Whenever a line contains the string "reload", copy it out of the entries.

**Dataset entries:**
___
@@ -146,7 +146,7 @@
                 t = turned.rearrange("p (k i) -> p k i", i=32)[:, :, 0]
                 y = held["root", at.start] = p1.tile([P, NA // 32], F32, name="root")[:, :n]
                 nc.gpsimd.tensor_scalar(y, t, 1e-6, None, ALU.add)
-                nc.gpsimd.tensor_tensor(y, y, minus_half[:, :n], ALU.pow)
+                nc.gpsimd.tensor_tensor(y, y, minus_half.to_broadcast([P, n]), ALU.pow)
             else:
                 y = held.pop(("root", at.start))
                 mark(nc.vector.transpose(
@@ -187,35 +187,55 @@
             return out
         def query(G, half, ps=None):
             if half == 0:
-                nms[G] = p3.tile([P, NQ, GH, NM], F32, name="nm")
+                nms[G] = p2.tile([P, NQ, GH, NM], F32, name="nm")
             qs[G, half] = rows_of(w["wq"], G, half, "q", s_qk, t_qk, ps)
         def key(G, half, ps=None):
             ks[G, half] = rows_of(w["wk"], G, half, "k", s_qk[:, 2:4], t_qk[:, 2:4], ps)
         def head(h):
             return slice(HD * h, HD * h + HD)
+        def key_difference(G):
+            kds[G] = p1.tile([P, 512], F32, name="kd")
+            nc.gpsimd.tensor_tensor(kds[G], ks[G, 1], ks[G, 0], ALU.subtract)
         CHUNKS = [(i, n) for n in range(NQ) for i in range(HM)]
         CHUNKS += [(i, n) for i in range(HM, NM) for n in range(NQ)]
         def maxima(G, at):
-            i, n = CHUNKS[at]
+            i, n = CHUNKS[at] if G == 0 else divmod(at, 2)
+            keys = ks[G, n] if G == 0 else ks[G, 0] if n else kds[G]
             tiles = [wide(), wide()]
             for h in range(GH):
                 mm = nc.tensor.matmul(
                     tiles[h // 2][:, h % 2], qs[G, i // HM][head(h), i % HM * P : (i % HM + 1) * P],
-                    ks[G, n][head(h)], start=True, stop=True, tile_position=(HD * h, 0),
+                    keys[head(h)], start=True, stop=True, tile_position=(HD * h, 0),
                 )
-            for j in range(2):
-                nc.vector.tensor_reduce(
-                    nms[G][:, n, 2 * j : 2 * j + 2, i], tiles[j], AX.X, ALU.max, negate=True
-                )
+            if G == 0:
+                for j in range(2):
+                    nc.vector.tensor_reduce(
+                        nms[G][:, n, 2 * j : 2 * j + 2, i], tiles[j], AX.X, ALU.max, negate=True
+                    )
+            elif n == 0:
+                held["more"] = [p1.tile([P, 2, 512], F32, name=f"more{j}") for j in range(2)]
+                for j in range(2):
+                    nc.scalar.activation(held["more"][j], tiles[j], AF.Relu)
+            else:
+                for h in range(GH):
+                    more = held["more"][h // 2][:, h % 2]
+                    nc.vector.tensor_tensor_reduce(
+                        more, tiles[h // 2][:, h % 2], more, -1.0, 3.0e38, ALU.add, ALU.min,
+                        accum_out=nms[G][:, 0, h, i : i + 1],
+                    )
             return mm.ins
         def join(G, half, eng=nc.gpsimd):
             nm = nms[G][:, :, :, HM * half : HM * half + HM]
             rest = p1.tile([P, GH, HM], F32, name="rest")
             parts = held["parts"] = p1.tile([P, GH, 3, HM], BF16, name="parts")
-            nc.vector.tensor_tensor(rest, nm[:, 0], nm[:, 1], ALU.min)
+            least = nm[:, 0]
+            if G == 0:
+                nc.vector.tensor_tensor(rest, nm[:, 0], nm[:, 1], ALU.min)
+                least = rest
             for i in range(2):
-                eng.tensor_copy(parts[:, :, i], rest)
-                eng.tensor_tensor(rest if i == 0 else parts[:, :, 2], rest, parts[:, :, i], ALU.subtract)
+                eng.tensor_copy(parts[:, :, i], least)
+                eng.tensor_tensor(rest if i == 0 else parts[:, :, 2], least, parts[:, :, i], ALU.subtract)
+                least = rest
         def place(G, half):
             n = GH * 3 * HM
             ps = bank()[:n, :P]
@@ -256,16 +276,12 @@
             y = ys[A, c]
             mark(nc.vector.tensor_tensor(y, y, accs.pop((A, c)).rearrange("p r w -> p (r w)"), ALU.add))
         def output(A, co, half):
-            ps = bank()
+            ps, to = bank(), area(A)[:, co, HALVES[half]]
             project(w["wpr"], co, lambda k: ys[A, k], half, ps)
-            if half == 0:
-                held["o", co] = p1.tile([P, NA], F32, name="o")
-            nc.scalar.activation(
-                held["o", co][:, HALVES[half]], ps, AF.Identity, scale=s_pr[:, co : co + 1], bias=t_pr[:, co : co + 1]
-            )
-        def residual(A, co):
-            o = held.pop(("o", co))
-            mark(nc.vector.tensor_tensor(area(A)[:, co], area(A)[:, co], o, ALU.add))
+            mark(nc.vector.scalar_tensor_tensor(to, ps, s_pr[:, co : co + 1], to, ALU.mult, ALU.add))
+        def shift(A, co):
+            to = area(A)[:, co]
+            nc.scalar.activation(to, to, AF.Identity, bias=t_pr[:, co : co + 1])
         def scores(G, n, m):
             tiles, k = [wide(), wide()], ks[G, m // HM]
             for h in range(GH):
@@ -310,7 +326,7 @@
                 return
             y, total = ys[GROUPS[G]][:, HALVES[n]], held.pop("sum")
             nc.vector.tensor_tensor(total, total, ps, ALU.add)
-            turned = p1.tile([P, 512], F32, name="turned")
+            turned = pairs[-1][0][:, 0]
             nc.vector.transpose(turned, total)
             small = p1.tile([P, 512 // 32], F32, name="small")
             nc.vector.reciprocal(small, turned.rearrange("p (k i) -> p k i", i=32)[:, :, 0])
___
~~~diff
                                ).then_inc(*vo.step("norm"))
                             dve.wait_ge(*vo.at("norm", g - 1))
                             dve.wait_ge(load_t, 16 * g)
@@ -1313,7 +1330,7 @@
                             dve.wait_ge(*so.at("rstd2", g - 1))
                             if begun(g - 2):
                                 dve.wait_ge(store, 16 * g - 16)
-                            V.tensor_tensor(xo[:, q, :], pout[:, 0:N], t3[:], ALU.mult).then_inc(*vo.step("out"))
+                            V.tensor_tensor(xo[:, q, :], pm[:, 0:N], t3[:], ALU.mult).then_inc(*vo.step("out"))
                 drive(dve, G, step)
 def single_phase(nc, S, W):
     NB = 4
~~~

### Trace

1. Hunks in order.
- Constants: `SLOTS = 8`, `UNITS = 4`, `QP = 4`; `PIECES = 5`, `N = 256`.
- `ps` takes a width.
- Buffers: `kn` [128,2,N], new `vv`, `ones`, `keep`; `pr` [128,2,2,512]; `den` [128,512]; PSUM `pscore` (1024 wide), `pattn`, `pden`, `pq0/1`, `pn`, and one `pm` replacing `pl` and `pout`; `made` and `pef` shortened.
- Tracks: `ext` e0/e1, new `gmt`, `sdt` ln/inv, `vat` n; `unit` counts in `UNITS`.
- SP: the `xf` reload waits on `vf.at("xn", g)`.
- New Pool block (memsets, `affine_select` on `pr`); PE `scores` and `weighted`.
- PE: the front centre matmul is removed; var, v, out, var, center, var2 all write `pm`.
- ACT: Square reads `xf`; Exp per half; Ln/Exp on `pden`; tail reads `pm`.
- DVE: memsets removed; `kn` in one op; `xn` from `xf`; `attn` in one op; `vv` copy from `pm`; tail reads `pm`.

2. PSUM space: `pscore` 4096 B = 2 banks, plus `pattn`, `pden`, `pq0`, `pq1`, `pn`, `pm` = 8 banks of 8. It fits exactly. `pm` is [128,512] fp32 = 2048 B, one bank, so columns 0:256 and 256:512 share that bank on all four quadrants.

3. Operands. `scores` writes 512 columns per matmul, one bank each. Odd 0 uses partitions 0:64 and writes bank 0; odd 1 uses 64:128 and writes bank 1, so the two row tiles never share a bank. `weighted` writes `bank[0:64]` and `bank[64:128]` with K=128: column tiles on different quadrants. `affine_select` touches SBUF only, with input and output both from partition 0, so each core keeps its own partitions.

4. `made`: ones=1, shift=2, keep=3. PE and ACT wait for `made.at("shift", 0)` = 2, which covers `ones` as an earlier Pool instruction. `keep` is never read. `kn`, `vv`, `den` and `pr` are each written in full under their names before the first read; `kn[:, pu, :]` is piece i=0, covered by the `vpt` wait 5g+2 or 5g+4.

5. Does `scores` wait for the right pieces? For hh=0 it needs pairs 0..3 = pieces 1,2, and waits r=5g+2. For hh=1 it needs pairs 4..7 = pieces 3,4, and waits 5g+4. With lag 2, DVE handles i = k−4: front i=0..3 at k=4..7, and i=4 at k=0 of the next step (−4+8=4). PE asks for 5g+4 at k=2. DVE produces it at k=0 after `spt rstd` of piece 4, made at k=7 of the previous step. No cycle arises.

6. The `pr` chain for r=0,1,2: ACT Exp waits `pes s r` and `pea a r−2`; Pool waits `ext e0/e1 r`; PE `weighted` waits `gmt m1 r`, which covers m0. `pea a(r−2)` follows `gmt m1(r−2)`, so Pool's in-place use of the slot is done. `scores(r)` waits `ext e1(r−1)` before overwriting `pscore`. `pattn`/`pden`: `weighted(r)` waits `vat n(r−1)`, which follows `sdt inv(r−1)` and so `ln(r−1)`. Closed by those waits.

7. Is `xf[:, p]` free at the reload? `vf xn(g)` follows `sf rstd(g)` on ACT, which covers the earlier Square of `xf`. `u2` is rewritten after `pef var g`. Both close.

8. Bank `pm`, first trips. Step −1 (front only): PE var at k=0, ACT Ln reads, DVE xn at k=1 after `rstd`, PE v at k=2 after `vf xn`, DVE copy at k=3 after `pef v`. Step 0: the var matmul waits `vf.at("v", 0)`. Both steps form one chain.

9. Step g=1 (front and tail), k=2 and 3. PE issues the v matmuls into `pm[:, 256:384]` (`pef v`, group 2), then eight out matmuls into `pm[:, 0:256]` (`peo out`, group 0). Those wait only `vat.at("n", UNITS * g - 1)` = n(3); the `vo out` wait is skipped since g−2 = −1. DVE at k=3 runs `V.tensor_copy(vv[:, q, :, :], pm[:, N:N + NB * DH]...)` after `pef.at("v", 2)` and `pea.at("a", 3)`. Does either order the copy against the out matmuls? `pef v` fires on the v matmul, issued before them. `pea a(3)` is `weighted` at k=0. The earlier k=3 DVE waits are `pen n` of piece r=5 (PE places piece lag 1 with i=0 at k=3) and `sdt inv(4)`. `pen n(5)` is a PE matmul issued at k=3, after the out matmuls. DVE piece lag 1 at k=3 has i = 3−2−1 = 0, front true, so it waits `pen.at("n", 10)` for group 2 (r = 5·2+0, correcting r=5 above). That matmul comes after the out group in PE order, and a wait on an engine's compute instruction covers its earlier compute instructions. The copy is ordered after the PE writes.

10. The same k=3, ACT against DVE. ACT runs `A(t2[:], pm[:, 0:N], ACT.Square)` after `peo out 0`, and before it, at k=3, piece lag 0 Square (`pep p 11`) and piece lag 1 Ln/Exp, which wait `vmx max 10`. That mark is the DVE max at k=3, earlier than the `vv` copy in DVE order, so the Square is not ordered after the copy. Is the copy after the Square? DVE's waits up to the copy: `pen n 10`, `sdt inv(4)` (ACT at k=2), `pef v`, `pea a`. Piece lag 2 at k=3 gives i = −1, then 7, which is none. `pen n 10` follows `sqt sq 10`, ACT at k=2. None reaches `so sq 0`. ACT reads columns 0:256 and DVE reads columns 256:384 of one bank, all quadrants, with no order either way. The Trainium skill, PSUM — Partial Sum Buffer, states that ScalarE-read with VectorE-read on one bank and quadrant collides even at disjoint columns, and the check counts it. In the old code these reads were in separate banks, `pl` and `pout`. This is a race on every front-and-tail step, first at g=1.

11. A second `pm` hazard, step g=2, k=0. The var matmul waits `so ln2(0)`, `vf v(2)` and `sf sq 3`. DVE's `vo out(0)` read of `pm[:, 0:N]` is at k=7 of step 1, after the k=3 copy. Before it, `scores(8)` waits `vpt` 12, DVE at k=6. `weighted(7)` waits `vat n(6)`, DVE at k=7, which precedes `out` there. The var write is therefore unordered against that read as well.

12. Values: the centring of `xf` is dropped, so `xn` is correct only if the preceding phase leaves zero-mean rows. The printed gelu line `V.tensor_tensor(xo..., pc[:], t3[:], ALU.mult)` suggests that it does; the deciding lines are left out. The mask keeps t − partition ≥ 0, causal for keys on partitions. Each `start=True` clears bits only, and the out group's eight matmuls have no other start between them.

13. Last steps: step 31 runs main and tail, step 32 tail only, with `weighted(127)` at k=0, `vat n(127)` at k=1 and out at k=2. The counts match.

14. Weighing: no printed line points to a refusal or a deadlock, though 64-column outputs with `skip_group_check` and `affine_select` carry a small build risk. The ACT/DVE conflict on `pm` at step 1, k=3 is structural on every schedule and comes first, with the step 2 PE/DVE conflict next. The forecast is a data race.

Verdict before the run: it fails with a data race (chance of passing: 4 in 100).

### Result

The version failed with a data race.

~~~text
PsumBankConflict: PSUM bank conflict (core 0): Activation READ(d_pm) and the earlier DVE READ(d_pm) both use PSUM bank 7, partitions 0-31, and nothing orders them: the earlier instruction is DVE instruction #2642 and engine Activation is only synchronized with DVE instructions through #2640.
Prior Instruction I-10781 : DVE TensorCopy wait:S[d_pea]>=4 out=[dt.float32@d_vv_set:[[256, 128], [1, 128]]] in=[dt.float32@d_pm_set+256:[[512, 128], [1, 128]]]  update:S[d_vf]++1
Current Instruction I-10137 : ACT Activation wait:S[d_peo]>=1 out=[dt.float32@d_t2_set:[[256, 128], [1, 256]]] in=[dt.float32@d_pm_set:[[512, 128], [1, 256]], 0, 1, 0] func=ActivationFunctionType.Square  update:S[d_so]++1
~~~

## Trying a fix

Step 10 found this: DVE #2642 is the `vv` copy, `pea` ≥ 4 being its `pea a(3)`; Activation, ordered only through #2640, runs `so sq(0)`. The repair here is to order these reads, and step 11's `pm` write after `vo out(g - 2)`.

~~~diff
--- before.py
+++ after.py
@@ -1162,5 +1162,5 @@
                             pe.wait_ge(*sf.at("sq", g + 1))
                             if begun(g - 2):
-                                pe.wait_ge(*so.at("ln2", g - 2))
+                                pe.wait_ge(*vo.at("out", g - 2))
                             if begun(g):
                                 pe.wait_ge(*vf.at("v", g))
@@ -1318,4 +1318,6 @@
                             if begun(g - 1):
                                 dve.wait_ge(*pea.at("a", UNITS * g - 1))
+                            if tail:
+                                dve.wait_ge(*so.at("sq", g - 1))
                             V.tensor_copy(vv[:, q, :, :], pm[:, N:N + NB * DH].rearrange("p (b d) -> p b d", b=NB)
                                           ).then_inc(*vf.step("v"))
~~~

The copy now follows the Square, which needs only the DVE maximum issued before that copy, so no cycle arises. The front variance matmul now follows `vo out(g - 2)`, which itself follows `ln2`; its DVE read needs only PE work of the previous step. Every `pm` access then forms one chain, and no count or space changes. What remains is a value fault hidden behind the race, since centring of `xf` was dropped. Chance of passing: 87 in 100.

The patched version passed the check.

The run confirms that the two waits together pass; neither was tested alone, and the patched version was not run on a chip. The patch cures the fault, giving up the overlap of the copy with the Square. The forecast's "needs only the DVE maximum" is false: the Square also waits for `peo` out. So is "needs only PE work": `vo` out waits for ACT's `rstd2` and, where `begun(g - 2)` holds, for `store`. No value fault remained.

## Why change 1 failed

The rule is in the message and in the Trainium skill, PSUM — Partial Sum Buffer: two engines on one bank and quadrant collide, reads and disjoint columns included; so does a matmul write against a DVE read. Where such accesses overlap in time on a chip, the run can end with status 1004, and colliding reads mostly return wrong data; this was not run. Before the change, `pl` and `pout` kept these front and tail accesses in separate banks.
___
**Exercise solution:**
- SP: the `xf` reload waits on `vf.at("xn", g)`.
7. Is `xf[:, p]` free at the reload? `vf xn(g)` follows `sf rstd(g)` on ACT, which covers the earlier Square of `xf`. `u2` is rewritten after `pef var g`. Both close.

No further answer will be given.